BACA JUGA : Forum Peduli Masyarakat Kota Balikpapan Ajak Warga Jaga Kondusivitas Pilkada 2024
"Kondisi itu dapat menyebabkan masalah serius dalam sistem demokrasi saat ini," ucapnya saat diwawancarai langsung oleh wartawan NOMORSATUKALTIM, pada Senin (25/11/2024) siang.
Eta menyebut, bahwasanya kebijakan yang dihasilkan dari sistem pemilihan umum seperti Pilkada memiliki pengaruh besar terhadap seluruh aktivitas pembangunan sosial, ekonomi, dan ekologis di masing-masing daerah.
"Khususnya di Kaltim. Salah satu contohnya ialah kewenangan kepala pemerintah daerah dalam penerbitan dan pengaturan, termasuk pengawasan pada perizinan berbasis lahan luas seperti pertambangan," jelas Eta mewakili Koalisi Masyarakat Sipil usai melakukan aksi di depan Kantor KPU Kaltim, Jalan Basuki Rahmat, Samarinda.
Setidaknya terdapat sebanyak 44.736 lubang tambang yang dibiarkan begitu saja dan menyebabkan 53 orang mati di lubang tambang.
BACA JUGA : Pendistribusian Logistik Pilkada 2024 di Mahulu Prioritaskan Wilayah Terjauh
"Kasus korupsi yang dilakukan oleh pemimpin daerah terdahulu atau yang tengah menjabat, penerbitan izin konsesi yang menyingkirkan masyarakat adat dan kelompok rentan, banjir dan polusi yang mengepung di seluruh kabupaten dan kota di Kaltim," tuturnya.
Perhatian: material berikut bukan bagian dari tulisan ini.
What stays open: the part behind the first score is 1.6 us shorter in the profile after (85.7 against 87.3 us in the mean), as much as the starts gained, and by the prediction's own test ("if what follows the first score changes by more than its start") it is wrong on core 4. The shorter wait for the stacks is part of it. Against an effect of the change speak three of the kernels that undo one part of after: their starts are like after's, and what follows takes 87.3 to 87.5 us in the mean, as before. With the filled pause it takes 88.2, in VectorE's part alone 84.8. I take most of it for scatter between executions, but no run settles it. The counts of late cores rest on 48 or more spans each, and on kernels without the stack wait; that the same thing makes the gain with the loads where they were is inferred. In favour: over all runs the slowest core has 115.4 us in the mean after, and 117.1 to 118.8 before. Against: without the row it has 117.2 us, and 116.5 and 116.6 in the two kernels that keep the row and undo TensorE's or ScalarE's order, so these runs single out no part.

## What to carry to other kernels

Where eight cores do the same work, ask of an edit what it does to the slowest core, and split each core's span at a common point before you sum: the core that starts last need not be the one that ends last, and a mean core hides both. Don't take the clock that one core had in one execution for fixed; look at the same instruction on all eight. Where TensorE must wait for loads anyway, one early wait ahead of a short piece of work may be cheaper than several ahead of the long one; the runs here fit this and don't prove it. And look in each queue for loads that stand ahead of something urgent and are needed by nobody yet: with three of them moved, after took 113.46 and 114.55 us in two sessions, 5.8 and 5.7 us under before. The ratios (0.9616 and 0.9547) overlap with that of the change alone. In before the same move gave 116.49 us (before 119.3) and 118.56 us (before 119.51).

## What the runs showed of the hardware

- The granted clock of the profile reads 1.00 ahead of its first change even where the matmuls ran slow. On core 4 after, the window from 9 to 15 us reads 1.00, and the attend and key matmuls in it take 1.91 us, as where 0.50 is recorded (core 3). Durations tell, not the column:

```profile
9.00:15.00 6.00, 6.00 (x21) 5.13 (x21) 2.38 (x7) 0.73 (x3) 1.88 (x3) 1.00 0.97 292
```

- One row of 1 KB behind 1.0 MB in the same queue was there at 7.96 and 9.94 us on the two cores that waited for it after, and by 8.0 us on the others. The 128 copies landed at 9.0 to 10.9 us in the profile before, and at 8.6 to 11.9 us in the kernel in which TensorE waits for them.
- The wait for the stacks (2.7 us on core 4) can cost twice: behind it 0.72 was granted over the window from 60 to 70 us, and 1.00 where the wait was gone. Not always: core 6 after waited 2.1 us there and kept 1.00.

"Ini kerap terjadi dan hanya mewariskan beban masyarakat, bahkan anggaran publik hingga kriminalisasi akibat pembangunan dan usaha ekstraktif yang menghimpit masyarakat," sambungnya.
Dia menekankan, dari permasalahan klasik yang terus berulang itu, tidak menjadi bagian yang dimasukkan dalam visi dan misi yang dibuat oleh para paslon pada tahun ini.
Oleh karena itu, Jatam Kaltim mendesak untuk di adakannya evaluasi serius dari siklus demokrasi hari ini.